Regex to check string contains only Hex characters

Yes, you can do that with a regular expression:

^[0-9A-F]+$

Explanation:

^            Start of line.
[0-9A-F]     Character class: Any character in 0 to 9, or in A to F.
+            Quantifier: One or more of the above.
$            End of line.

To use this regular expression in Java you can for example call the matches method on a String:

boolean isHex = s.matches("[0-9A-F]+");

Note that matches finds only an exact match so you don't need the start and end of line anchors in this case. See it working online: ideone

You may also want to allow both upper and lowercase A-F, in which case you can use this regular expression:

^[0-9A-Fa-f]+$

May be you want to use the POSIX character class \p{XDigit}, so:

^\p{XDigit}+$

Additionally, if you plan to use the regular expression very often, it is recommended to use a constant in order to avoid recompile it each time, e.g.:

private static final Pattern REGEX_PATTERN = 
        Pattern.compile("^\\p{XDigit}+$");

public static void main(String[] args) {
    String input = "0123456789ABCDEF";
    System.out.println(
        REGEX_PATTERN.matcher(input).matches()
    );  // prints "true"
}

Actually, the given answer is not totally correct. The problem arises because the numbers 0-9 are also decimal values. PART of what you have to do is to test for 00-99 instead of just 0-9 to ensure that the lower values are not decimal numbers. Like so:

^([0-9A-Fa-f]{2})+$

To say these have to come in pairs! Otherwise - the string is something else! :-)

Example:

   (Pick one)
   var a = "1e5";
   var a = "10";
   var a = "314159265";

If I used the accepted answer in a regular expression it would return TRUE.

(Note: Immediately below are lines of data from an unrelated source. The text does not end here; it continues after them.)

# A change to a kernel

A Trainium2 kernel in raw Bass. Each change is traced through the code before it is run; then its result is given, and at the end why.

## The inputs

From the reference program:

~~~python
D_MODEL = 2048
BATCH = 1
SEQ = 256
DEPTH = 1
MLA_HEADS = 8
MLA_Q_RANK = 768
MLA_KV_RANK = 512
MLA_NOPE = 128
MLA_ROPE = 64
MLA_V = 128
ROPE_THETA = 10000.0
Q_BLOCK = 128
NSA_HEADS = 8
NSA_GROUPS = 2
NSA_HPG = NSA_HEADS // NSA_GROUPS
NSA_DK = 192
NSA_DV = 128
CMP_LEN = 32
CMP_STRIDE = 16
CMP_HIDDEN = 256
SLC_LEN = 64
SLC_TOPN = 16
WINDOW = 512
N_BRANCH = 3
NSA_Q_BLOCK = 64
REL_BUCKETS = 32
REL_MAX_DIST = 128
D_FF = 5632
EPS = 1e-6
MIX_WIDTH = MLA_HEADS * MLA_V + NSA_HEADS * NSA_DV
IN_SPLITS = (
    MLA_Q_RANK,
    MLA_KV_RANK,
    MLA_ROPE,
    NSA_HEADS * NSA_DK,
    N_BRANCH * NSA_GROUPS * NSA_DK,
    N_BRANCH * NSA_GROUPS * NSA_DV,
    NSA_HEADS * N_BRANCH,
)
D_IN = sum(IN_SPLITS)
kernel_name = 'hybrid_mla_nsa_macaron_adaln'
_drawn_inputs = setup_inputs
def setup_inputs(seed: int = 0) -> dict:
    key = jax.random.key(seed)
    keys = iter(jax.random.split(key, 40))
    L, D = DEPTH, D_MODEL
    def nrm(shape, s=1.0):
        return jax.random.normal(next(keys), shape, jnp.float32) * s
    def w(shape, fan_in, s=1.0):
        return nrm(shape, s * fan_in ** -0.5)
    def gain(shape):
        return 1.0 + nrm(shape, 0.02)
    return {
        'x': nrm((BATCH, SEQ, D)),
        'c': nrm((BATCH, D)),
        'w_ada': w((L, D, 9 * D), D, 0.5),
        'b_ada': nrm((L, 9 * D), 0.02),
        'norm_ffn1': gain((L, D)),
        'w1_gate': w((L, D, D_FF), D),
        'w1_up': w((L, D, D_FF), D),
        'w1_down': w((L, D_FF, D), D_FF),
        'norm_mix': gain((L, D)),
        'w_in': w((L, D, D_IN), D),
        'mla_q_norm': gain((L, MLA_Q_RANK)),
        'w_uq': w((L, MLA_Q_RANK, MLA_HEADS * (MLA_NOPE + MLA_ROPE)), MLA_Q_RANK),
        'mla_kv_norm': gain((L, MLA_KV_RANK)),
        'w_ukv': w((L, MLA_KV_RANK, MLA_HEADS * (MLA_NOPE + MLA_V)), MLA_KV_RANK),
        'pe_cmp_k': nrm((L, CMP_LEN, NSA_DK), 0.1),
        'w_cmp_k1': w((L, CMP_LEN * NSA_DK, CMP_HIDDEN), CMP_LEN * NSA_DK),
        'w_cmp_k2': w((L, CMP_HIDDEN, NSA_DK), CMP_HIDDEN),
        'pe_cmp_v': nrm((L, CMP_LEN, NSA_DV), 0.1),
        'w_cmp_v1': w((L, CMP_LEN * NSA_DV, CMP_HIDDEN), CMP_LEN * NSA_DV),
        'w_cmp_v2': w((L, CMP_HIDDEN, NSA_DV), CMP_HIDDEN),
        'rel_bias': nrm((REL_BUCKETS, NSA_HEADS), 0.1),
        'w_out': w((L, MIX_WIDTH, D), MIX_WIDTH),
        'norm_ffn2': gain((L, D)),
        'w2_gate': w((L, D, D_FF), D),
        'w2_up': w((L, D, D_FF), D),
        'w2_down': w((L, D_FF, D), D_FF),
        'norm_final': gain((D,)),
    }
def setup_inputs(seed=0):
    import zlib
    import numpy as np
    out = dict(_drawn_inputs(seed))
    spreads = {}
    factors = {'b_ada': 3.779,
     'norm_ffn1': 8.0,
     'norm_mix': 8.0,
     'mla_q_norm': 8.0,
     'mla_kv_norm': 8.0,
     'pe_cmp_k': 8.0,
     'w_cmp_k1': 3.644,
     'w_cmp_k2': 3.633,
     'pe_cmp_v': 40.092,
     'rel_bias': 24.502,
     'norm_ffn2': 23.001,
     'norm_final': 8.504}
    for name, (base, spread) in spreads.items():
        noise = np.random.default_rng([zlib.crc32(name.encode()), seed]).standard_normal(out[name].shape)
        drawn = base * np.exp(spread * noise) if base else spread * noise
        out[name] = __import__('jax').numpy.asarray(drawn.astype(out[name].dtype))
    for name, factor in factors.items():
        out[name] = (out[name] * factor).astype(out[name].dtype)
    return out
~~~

   var re1 = new RegExp( /^[0-9A-Fa-f]+$/ );
   var re2 = new RegExp( /^([0-9A-Fa-f]{2})+$/ );

   if( re1.test(a) ){ alert("#1 = This is a hex value!"); }
   if( re2.test(a) ){ alert("#2 = This IS a hex string!"); }
     else { alert("#2 = This is NOT a hex string!"); }

Note that the "10" returns TRUE in both cases. If an incoming string only has 0-9 you can NOT tell, easily if it is a hex value or a decimal value UNLESS there is a missing zero in front of off length strings (hex values always come in pairs - ie - Low byte/high byte). But values like "34" are both perfectly valid decimal OR hexadecimal numbers. They just mean two different things.

Also note that "3.14159265" is not a hex value no matter which test you do because of the period. But with the addition of the "{2}" you at least ensure it really is a hex string rather than something that LOOKS like a hex string.